Breaking down PPM: Declarations
Starting from the very beginning of the PPM specification, we have:
def Main =
block
$$ = PPM
This is a declaration for the name Main
. Declarations in general are
indicated by the keyword def
, followed by the name being declared,
any formal parameters, an equals sign, and finally the definition itself.
As in most programming langauges, declarations allow us to name certain
entities that we may wish to refer to later, often with the intent of reducing
duplication and helping readers understand the ideas we’re trying to express
(in the immortal words of Guido Van Rossum, creator of Python: Code is read
more often than it is written.) In this particular case, the name Main
indicates to the DaeDaLus interpreter and backend that this is the entry point
of the parser being defined. All layout specifications must declare a Main
symbol.
Note
In DaeDaLus, declarations behave differently from what you might be used to if you are unfamiliar with pure functional programming. In such languages, variables are immutable: Once defined, they cannot be re-defined. While at first this may seem limiting, it makes it far easier to reason about the behavior of code since each name always refers to the same thing - anywhere we see the name used, we can substitute its one precise definition without changing the meaning of the program or having to be concerned about changes to any global state.
Deducing Types From Names
Though it’s probably not obvious, there’s actually another piece of information
we can deduce from this declaration: What type of entity Main
refers to.
In DaeDaLus, there are three sorts of entities that may be declared: parsers, semantic values, and character classes.
Parsers always have a name starting with an uppercase letter; so, in the
example declaration we’re currently looking at, Main
is a parser.
In contrast, semantic values always have a name starting with a lowercase
letter.

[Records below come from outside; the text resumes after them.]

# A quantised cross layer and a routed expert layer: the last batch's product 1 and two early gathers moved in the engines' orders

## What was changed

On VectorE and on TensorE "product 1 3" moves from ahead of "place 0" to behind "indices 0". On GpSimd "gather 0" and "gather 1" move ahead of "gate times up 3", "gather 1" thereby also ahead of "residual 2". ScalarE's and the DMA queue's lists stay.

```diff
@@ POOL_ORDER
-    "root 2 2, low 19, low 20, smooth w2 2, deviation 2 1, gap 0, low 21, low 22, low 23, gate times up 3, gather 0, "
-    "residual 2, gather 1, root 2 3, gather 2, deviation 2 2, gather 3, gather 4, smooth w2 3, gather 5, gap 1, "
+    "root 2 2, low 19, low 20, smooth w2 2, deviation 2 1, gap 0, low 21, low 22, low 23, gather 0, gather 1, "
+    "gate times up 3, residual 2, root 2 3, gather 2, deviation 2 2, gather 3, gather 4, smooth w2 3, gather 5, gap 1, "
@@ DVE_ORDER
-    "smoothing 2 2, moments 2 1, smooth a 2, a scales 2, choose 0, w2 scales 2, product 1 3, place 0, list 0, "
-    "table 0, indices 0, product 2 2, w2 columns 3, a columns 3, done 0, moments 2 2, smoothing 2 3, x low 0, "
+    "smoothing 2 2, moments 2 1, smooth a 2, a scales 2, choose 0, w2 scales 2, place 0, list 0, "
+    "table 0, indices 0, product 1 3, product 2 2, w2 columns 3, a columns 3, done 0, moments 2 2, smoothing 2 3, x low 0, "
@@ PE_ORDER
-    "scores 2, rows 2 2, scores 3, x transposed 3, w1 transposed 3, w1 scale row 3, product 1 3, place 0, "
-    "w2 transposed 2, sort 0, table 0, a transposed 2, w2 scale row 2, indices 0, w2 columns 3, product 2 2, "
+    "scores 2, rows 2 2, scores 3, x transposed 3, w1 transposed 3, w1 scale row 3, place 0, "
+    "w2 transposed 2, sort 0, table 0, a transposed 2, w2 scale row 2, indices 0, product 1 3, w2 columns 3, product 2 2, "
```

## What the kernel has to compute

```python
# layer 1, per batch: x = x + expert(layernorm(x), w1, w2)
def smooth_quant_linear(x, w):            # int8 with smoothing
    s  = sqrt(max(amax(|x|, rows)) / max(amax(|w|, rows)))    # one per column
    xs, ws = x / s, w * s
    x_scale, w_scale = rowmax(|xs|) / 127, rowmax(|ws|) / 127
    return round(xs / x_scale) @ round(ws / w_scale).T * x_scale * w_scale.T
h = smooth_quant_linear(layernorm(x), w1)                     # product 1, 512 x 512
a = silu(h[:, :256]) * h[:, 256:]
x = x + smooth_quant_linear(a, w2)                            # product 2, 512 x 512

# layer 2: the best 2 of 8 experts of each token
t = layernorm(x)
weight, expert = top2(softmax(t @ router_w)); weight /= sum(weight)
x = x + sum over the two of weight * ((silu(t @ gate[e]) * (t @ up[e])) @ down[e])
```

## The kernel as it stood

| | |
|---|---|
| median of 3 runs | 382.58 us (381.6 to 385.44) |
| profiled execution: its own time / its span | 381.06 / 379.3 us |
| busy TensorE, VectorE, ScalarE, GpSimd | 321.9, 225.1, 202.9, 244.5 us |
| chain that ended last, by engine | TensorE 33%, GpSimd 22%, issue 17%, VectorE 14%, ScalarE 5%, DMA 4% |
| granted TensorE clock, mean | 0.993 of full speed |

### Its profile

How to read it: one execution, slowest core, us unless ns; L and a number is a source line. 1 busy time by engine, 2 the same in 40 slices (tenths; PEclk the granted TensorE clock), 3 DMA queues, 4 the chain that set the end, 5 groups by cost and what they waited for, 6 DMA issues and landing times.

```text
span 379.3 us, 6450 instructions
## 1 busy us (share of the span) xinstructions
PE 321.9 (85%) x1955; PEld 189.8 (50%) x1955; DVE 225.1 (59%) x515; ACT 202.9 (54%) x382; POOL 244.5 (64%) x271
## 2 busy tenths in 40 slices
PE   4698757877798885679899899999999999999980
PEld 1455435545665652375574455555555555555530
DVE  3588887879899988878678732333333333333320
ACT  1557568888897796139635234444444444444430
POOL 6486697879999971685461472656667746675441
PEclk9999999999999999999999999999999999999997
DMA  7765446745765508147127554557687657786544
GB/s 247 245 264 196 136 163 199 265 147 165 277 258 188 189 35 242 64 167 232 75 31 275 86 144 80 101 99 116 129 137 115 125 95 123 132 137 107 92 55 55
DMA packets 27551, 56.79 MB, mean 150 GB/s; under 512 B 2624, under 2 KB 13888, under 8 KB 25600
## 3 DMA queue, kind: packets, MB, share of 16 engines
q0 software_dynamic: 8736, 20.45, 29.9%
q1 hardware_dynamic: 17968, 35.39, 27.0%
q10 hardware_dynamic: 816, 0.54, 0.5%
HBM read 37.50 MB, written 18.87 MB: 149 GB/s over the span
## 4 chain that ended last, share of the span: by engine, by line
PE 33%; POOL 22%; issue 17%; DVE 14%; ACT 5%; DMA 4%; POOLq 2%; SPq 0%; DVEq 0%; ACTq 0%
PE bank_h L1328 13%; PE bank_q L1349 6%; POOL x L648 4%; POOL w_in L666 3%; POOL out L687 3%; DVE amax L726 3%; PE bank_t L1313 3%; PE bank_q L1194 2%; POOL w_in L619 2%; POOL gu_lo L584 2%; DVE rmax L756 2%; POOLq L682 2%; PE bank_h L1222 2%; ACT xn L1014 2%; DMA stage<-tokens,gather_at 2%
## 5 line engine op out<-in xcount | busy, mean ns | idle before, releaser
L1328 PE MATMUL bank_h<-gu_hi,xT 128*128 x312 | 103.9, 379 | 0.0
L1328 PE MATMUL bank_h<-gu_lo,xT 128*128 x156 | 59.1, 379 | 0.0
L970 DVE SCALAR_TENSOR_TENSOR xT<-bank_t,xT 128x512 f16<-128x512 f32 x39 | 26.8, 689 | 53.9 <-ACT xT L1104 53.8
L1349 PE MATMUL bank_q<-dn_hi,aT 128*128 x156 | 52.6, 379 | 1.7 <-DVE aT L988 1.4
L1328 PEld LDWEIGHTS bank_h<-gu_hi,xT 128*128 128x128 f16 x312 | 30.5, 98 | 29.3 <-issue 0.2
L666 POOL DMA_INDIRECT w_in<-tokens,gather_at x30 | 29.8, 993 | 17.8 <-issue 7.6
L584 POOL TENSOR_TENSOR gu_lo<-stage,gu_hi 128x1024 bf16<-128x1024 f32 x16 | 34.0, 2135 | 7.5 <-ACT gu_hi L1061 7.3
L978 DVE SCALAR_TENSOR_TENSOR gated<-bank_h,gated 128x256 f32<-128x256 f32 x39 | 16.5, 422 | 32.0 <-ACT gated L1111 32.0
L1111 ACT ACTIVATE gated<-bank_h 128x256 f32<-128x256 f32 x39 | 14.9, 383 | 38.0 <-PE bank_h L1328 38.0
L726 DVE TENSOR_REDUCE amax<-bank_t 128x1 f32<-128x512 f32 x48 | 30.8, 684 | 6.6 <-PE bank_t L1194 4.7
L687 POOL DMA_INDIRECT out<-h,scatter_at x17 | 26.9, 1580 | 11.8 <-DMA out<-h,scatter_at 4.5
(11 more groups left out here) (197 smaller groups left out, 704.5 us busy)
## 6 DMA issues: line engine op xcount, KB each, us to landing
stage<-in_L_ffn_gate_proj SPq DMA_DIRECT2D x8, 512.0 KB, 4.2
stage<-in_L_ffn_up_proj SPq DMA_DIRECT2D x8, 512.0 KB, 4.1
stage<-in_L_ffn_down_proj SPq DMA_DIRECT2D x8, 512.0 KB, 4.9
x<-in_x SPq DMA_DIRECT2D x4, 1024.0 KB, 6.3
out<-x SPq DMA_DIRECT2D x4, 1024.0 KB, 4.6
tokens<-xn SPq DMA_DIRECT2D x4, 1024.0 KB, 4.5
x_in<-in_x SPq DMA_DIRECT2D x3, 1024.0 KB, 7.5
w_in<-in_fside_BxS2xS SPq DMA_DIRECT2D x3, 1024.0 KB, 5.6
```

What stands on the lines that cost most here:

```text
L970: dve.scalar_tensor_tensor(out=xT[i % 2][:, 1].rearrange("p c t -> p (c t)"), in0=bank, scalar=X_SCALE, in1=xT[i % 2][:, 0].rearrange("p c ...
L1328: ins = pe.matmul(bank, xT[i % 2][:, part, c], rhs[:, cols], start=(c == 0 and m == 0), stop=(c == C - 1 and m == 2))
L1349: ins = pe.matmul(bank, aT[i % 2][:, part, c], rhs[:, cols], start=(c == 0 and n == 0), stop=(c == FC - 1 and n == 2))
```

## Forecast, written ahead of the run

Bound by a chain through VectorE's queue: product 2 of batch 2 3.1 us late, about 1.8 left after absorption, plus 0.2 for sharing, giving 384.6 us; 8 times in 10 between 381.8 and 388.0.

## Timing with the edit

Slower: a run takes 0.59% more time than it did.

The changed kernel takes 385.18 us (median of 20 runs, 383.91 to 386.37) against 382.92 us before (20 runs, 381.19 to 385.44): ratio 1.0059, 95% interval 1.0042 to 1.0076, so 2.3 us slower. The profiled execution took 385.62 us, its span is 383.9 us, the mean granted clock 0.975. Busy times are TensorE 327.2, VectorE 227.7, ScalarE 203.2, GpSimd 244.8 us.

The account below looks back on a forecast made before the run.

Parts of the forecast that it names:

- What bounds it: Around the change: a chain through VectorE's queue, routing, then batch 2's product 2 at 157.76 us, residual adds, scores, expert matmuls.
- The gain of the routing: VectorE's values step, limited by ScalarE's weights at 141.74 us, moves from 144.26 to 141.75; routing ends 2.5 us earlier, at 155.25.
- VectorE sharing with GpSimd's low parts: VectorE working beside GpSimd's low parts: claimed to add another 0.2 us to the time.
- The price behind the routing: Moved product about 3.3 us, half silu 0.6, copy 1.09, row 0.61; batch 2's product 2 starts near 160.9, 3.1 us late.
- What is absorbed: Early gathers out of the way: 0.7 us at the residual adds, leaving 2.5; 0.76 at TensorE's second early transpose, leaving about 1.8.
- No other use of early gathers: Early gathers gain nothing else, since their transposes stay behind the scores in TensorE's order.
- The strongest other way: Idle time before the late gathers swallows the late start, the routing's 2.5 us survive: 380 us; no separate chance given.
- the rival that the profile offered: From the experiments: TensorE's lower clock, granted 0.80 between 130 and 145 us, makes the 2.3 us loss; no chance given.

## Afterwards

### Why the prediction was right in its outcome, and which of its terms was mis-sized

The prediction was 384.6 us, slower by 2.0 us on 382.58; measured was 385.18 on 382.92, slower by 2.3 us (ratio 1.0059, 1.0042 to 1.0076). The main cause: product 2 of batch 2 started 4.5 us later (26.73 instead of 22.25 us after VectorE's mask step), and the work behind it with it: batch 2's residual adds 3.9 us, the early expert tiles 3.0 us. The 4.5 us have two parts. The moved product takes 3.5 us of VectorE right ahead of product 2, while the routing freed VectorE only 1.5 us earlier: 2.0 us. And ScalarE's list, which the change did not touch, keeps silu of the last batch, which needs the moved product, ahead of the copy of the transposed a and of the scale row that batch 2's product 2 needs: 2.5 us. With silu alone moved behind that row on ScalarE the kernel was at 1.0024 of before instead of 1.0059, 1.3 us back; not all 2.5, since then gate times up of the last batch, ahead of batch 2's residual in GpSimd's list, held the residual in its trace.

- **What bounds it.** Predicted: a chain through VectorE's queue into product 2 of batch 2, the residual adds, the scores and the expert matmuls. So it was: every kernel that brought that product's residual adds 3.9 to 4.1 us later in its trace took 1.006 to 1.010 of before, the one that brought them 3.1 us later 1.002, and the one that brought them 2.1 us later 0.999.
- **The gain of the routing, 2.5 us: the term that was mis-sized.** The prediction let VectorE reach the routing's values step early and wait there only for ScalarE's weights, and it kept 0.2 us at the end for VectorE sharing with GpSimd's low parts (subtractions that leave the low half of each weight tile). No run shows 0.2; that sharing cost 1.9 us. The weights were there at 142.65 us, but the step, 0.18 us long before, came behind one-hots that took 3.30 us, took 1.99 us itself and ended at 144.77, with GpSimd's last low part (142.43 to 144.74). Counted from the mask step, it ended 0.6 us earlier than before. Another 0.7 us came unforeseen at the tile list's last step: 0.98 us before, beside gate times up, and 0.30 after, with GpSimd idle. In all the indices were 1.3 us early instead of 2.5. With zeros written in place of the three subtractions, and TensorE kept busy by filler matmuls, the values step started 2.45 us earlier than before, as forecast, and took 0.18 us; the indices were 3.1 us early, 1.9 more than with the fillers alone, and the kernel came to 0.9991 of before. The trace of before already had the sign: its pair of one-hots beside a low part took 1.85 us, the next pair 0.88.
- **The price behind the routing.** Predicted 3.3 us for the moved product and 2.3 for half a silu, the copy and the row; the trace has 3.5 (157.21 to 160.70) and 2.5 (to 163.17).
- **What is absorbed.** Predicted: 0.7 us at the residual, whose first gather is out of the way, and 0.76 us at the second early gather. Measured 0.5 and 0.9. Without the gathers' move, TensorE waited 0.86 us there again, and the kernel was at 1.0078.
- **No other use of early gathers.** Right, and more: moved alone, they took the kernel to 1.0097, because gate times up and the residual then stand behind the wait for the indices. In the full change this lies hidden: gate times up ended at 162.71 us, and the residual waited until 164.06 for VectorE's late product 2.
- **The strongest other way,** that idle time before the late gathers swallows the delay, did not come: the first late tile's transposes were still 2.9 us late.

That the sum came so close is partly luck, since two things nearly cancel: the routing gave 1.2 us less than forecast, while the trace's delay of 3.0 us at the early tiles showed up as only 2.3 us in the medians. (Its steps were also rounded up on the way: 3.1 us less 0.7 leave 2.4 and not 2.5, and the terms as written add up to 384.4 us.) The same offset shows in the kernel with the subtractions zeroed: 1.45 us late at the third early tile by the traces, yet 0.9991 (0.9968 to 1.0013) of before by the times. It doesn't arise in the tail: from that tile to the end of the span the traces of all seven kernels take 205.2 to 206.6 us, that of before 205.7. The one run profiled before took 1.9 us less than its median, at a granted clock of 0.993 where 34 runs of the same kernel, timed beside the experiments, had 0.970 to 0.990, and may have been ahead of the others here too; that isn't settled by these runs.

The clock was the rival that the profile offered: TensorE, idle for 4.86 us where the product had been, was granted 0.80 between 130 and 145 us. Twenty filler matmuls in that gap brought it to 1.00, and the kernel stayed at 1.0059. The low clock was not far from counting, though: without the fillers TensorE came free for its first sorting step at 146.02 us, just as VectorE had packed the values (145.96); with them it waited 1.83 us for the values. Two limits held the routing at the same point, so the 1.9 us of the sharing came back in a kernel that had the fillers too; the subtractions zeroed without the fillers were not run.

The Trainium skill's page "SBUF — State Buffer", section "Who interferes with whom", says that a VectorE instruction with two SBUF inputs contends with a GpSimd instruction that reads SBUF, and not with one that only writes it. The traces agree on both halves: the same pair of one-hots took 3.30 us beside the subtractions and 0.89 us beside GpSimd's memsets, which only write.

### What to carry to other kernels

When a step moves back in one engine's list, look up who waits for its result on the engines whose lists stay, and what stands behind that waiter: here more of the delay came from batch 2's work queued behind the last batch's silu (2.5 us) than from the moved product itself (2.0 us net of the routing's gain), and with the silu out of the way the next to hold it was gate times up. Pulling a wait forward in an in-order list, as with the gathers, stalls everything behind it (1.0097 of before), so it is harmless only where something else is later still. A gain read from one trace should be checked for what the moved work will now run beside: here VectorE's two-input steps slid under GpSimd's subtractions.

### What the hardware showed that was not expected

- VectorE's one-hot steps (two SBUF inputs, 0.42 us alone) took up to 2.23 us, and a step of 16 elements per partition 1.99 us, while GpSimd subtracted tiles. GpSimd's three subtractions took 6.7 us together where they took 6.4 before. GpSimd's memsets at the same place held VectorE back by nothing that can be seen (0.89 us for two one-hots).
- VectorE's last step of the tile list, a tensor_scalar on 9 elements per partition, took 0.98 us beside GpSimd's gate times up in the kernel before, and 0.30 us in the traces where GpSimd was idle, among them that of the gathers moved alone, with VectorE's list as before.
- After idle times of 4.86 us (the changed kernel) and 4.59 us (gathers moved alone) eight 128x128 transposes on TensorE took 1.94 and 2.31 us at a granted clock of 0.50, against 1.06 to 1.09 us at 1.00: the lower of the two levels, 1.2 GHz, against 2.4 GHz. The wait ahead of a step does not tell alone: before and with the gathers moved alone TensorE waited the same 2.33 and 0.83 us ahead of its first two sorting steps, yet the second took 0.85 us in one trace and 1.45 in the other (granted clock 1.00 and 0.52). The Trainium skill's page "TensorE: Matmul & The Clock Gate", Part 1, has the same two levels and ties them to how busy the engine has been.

Looking ahead in the PPM example, by this convention, the declaration
of addDigit
specifies a semantic value; in particular, a function from two
semantic values to another semantic value.
Finally, character classes always have a name starting with $
. The PPM
example does not specify any character classes, but we’ll have more to say
about them later.
Note
In summary:
Parser names begin with uppercase letters
Semantic value names begin with lowercase letters
Character class names begin with
$
Keeping these rules in mind will save you a lot of trouble debugging in the future!
Parameterized Declarations
The next declaration in the PPM specfication shows that a declaration may be parameterized:
def Token P =
block
$$ = P
Many (1..) WS
Parameter names follow the same rules outlined above: Uppercase names indicate
parser parameters, lowercase names indicate semantic value parameters, and
names starting with $
indicate character class parameters. In this example,
since P
is capitalized, we know it is a parser parameter.
The Token
parser also demonstrates similarities between DaeDaLus and
parser combinator libraries such as parsec
for the Haskell programming
language. Rather than having to write complex parsing algorithms from scratch,
a library of primitive parsers and higher-order combining operations are
provided as building blocks. If you’re already familiar with these sorts of
parsing libraries, you’re well on your way to being a productive DaeDaLus user!